Dear Arko,
An average B-factor of 25 does not exclude that certain atoms have
B-factors of 150 or more, as long as this is compensated by atoms with a
low B-factor (say 5-10). If you select in coot <Measures> - <residue
info> and then click on a residue, you will get a listing of the
occupancies and temperature factors of the individual atoms in the
residue. This should give you a handle on how to interpret the temp
factor variance plot.
Best,
Herman
________________________________
From: CCP4 bulletin board [mailto:[email protected]] On
Behalf Of Arka Chakraborty
Sent: Sunday, April 22, 2012 9:18 AM
To: [email protected]
Subject: Re: [ccp4bb] high temp factor in coot!
Hi Dr. Bernhard,
I was actually confused because the baverage program in ccp4
gave average bfactor of 25.0 for the residue but coot is showing 150!
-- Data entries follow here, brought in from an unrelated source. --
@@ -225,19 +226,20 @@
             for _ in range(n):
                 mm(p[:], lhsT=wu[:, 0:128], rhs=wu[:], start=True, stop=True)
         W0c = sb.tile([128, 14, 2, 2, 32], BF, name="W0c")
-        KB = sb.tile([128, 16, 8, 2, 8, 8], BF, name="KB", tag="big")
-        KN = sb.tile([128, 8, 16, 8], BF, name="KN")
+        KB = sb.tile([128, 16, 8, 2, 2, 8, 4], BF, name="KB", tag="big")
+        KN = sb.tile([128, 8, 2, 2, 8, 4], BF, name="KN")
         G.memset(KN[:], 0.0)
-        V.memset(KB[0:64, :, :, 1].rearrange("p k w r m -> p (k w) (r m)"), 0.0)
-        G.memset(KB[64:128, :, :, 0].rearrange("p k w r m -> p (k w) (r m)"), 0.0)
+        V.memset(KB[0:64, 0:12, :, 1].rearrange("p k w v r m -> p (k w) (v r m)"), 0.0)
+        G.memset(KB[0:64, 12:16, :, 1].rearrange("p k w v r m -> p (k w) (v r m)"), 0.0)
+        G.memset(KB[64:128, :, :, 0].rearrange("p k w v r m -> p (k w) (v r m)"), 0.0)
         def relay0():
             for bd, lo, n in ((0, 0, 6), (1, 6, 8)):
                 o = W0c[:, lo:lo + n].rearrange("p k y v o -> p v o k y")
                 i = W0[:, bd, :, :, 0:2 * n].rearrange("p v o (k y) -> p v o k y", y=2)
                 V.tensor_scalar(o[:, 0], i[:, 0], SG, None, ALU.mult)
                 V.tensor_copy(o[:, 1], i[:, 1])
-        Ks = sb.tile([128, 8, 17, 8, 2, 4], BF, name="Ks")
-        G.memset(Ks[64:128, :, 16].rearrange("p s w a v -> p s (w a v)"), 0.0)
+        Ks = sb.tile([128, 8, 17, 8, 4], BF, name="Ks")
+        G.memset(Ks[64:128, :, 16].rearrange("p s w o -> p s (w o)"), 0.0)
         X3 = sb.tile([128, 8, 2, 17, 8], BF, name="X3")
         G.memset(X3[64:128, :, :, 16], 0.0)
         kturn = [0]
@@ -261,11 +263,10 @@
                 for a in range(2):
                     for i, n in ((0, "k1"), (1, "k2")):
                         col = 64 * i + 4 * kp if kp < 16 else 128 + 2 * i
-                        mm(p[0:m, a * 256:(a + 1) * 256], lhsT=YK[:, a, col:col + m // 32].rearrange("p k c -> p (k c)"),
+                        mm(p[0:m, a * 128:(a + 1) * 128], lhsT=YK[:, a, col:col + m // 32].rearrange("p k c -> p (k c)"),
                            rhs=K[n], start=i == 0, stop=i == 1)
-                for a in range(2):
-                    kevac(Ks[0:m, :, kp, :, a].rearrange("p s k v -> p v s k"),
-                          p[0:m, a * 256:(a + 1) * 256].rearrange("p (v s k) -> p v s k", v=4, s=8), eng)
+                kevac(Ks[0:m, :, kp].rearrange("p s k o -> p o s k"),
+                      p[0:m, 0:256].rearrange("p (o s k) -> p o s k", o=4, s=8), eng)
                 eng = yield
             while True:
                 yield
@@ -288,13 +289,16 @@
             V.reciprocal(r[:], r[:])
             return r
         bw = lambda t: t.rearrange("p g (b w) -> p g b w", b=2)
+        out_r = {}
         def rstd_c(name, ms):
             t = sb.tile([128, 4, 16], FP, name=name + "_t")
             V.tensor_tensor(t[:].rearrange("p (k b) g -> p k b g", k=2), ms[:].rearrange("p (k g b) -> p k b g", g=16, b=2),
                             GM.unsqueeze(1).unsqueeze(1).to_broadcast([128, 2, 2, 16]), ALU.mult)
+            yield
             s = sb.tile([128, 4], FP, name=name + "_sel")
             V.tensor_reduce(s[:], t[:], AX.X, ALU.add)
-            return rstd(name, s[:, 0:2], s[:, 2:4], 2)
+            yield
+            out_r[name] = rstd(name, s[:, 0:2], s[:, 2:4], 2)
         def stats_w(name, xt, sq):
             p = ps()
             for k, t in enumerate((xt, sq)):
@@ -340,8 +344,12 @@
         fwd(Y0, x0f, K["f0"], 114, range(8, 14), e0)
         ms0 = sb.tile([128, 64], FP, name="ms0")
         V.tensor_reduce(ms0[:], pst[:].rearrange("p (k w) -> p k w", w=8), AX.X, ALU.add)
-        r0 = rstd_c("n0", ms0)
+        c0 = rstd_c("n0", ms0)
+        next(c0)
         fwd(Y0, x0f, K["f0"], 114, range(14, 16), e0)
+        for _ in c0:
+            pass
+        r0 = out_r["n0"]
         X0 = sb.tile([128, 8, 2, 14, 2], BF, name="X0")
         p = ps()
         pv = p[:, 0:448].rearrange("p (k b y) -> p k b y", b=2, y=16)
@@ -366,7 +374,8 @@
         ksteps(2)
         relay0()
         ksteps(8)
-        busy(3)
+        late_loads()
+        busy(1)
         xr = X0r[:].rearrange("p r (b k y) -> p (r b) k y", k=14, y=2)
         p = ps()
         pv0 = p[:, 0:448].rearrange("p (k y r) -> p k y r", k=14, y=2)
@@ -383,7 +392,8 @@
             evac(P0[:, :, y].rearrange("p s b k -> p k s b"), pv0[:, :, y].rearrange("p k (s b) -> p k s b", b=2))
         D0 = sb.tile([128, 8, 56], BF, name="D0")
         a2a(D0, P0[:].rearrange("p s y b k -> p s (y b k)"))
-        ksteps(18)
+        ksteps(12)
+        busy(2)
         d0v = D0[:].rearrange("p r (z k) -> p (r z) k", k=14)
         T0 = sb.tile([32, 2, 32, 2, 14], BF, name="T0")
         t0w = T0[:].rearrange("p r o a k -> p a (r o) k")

Also its a high resolution structure(res 1.6 ang) and the density after
refinement is lovely and does not indicate any disorder. So I was
wandering if I am interpreting the temp factor variance plot in coot in
a wrong way!
Regards
ARKO
On Sat, Apr 21, 2012 at 11:58 PM, Bernhard Rupp
<[email protected]> wrote:
Don't worry. High B-factor just means that the
probability of the atoms being at the specified coordinate position is
low, for whatever reason.
In most cases this is completely normal and often
indicative of solvent exposed surface residues, and a look at the
electron density will
show whether this uncertainty is due to absence of
electron density or a result of poor modeling. Remember that cranking up
the B-factor is the
'emergency exit' for the refinement program if an atom
is located at an incorrect coordinate position from which it cannot be
expelled (due to
stereochemical restraints).
BR
From: CCP4 bulletin board [mailto:[email protected]]
On Behalf Of Arka Chakraborty
Sent: Saturday, April 21, 2012 11:14 AM
To: [email protected]
Subject: [ccp4bb] high temp factor in coot!
Hi all,
I have solved the structure of a decamer dna
oligonucleotide. Analysis in CCP4 using baverage shows acceptable(<30)
avg b factors for all the residues. However temperature factor variance
analysis option in coot gives a figure of 150 for one of the residues
with a huge red bar. I would like to ask how should this be interpreted?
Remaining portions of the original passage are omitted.